- **WHAT YOU HAVE TO DO**
In the entries below, filter for the word "POOL" and copy every matching line.

- **EXERCISE MATERIAL**
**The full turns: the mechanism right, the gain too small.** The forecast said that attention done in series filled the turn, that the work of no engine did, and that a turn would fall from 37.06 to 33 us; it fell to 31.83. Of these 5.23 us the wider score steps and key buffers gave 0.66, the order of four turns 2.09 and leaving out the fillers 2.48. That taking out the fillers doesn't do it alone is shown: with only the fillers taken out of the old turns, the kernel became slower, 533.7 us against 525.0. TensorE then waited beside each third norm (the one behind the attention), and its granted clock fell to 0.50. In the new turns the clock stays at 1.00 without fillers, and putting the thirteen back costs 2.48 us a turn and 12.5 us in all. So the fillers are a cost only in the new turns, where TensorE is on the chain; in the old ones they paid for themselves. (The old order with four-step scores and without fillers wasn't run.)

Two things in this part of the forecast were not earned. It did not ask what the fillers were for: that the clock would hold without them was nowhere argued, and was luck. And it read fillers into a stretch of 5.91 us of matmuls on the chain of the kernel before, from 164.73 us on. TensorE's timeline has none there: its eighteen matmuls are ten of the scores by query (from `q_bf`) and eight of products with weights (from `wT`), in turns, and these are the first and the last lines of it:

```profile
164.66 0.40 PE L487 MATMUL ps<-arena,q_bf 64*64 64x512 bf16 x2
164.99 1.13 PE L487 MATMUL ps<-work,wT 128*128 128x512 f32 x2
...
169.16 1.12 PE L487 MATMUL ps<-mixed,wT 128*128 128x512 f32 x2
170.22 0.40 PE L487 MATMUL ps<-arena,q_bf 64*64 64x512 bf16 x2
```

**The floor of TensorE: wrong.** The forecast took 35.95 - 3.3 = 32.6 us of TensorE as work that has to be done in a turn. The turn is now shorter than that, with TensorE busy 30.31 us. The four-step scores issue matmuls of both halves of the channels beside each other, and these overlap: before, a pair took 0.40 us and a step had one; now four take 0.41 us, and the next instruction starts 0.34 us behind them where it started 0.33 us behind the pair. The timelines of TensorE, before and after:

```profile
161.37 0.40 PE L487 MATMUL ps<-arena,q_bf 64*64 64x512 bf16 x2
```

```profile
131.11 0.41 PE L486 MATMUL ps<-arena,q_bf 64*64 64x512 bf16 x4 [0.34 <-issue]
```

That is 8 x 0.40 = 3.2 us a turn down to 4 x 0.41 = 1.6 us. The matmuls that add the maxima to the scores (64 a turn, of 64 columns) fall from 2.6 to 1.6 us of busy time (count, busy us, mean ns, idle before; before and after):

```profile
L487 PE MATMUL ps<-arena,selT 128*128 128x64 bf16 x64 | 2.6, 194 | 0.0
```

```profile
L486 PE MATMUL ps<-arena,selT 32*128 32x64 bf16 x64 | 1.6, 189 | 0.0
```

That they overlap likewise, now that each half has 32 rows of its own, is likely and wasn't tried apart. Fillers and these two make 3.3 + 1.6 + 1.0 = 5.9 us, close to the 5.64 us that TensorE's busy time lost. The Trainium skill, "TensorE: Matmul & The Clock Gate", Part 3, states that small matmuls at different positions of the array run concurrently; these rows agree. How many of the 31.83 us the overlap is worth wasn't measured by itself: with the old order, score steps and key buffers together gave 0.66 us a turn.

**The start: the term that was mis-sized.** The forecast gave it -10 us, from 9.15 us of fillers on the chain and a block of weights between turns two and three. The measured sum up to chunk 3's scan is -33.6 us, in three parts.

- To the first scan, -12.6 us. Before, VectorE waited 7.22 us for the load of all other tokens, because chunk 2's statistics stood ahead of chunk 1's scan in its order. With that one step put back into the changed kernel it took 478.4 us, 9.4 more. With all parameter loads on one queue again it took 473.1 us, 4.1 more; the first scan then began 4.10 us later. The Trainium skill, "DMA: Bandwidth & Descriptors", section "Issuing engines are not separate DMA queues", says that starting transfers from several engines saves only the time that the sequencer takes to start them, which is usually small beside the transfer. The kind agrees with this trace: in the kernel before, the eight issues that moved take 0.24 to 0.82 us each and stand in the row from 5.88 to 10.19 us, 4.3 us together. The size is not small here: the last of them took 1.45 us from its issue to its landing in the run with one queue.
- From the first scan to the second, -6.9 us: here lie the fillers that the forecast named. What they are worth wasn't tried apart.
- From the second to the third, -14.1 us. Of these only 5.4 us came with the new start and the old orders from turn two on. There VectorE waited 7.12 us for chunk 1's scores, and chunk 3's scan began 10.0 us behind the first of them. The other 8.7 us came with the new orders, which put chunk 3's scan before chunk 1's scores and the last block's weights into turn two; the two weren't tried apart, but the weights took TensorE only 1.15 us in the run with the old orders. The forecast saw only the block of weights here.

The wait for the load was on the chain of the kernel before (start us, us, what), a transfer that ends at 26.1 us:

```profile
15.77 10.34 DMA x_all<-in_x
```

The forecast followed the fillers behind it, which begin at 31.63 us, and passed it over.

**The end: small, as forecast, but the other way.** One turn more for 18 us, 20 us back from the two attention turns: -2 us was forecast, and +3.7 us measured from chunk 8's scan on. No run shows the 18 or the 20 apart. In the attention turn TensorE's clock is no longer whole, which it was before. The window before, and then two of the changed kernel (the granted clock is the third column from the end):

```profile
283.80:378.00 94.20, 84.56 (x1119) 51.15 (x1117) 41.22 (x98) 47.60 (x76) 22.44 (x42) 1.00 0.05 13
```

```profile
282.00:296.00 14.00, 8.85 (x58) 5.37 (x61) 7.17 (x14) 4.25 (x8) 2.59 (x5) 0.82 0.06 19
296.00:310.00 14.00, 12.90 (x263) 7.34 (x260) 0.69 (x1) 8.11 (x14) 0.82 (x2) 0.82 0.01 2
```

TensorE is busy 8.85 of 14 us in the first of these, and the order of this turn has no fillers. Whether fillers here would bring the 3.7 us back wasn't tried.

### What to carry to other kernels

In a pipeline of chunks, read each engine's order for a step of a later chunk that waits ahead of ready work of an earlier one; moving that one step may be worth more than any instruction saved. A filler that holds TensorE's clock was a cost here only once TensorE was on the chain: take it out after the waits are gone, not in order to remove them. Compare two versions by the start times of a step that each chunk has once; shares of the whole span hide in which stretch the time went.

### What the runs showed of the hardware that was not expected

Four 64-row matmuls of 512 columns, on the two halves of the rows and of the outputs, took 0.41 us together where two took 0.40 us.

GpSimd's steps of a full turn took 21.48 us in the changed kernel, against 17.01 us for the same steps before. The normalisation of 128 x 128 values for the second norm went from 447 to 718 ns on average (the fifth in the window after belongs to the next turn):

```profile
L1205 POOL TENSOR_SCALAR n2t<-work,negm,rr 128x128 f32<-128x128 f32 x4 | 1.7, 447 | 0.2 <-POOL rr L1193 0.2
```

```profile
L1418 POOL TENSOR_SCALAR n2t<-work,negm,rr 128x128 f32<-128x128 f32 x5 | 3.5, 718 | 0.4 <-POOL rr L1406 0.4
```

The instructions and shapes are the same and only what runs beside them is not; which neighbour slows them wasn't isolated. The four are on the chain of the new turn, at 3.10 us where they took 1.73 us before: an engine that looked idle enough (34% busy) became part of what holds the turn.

- **SOLUTION BELOW**
L1205 POOL TENSOR_SCALAR n2t<-work,negm,rr 128x128 f32<-128x128 f32 x4 | 1.7, 447 | 0.2 <-POOL rr L1193 0.2
L1418 POOL TENSOR_SCALAR n2t<-work,negm,rr 128x128 f32<-128x128 f32 x5 | 3.5, 718 | 0.4 <-POOL rr L1406 0.4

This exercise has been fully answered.